WORK TASK
Where a line of the entries below includes the string "halves", count it. Give only the resulting number.

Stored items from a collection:
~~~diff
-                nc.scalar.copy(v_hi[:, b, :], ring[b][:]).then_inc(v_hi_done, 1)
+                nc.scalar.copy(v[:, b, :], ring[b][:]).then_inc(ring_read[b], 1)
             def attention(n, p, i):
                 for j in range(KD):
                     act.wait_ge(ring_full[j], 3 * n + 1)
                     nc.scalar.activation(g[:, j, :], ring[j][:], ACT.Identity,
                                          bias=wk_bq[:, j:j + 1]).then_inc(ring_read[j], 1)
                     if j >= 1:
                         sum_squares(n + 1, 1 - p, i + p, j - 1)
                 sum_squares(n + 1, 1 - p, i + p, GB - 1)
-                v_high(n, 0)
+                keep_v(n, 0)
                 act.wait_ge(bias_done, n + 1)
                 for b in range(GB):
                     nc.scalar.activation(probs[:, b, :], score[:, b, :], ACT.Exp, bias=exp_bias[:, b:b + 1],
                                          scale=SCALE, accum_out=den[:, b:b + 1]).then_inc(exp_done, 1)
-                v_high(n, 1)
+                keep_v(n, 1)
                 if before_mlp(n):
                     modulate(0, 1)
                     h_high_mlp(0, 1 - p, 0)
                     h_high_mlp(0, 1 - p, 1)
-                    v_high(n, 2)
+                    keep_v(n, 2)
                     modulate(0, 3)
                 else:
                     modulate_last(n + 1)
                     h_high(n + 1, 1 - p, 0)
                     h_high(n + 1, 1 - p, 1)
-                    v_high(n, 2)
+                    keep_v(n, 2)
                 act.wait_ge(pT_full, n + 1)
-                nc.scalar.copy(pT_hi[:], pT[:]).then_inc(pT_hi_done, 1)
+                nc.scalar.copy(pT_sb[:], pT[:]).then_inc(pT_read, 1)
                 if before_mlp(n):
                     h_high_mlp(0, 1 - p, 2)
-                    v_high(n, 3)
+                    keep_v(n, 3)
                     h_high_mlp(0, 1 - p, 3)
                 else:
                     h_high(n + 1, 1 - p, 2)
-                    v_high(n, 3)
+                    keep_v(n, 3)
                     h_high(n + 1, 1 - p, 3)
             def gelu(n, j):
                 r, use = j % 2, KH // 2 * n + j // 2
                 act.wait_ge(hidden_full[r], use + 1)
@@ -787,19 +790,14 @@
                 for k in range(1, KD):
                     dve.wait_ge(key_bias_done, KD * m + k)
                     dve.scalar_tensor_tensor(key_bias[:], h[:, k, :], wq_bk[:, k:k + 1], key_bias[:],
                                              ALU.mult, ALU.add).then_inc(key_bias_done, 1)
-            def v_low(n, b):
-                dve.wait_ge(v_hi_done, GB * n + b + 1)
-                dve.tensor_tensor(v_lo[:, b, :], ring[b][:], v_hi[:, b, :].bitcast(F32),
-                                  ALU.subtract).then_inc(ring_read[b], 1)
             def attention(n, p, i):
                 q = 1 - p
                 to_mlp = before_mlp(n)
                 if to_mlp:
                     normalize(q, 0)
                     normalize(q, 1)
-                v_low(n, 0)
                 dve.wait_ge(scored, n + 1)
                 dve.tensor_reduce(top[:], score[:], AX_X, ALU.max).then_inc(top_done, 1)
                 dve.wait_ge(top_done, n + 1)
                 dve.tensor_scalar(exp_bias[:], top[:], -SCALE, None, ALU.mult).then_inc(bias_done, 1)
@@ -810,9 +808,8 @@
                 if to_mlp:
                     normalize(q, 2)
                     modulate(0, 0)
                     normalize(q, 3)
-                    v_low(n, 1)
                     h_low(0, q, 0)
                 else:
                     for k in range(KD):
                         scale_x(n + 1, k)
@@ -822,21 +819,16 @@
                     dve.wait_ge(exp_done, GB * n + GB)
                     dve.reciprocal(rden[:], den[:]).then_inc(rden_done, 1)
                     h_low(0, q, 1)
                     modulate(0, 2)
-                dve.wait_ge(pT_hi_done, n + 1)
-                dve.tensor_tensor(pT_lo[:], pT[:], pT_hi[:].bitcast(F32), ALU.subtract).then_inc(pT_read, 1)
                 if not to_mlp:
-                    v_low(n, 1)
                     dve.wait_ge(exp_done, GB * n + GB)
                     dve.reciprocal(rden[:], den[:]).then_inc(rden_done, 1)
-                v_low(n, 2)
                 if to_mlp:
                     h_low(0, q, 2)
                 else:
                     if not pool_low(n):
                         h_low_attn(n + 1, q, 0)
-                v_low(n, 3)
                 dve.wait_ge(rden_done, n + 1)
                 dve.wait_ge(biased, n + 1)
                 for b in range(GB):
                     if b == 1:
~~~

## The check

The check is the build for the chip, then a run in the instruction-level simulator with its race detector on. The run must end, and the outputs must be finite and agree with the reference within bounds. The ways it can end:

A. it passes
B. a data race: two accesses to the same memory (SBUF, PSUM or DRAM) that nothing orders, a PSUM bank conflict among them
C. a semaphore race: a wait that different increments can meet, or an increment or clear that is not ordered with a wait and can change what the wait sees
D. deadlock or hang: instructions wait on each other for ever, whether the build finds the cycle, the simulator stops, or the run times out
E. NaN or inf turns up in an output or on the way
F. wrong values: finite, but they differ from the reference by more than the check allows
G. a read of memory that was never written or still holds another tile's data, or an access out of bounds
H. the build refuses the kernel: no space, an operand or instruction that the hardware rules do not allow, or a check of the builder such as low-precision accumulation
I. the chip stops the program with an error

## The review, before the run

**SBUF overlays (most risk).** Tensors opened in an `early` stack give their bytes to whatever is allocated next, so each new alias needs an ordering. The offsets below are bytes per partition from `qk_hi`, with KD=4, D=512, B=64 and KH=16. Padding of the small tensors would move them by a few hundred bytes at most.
==
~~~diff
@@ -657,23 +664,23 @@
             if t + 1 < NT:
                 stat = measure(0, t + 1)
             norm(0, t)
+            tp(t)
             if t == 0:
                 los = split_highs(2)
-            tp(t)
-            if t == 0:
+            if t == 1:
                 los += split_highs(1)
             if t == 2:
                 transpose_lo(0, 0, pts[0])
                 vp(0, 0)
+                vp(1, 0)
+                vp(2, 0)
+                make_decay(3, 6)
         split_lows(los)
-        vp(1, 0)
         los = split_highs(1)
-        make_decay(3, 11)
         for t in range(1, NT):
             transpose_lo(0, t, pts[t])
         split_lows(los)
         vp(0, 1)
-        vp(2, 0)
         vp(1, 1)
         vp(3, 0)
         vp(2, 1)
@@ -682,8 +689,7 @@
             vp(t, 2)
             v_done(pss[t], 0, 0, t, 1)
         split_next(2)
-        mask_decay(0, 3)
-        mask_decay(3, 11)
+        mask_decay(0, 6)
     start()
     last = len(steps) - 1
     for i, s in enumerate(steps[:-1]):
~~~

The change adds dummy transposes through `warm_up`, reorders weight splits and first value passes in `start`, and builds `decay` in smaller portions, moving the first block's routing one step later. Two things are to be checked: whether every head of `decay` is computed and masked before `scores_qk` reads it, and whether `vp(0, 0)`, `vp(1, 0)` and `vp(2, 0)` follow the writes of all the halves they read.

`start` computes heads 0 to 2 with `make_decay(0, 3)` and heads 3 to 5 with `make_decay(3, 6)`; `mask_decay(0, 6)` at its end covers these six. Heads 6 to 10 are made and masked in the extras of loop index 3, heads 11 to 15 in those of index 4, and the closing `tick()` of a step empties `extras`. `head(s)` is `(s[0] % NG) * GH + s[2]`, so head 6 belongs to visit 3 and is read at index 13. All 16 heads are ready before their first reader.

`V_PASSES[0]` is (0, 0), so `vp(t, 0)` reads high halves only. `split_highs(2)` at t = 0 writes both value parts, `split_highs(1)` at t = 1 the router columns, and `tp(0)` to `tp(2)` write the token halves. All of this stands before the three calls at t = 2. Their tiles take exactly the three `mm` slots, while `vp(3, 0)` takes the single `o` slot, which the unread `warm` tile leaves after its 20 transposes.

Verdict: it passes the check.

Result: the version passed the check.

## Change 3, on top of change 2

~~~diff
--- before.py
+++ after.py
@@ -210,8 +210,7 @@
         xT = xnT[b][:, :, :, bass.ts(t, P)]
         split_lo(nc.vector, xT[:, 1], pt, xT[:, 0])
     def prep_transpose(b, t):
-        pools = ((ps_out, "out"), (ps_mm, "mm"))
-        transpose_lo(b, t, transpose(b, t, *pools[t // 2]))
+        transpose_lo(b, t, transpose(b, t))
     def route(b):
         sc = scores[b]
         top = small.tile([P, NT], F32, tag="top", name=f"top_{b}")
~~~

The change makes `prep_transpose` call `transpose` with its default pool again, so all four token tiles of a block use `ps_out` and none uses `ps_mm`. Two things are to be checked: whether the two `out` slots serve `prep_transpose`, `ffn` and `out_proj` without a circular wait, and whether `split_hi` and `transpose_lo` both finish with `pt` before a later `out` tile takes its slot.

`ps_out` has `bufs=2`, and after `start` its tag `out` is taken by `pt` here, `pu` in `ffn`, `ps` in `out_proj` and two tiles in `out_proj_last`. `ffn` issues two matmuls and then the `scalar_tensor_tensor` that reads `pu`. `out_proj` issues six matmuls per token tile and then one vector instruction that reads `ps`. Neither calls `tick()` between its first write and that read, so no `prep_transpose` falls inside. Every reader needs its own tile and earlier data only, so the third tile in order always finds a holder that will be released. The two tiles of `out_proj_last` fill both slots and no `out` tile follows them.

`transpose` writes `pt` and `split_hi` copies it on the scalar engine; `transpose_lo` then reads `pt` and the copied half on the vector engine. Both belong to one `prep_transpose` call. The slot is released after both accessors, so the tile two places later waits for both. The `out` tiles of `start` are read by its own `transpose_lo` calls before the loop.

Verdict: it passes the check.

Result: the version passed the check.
---
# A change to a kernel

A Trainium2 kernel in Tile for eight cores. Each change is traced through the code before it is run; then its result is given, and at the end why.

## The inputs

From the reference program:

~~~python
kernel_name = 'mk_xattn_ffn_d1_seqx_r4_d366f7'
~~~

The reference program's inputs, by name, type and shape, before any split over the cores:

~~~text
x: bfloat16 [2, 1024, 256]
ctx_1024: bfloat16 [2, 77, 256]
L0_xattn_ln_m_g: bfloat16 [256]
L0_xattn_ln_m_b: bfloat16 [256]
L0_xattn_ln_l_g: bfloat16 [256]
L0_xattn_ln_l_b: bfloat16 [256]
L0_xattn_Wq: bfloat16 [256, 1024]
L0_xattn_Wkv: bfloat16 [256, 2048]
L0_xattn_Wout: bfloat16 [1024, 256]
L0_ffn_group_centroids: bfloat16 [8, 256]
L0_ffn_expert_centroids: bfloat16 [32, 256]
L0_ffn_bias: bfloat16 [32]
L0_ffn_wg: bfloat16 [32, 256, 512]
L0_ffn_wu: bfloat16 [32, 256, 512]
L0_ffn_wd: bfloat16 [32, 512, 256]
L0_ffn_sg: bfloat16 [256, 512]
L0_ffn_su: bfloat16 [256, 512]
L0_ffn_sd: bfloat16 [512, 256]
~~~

WRITTEN ANSWER
2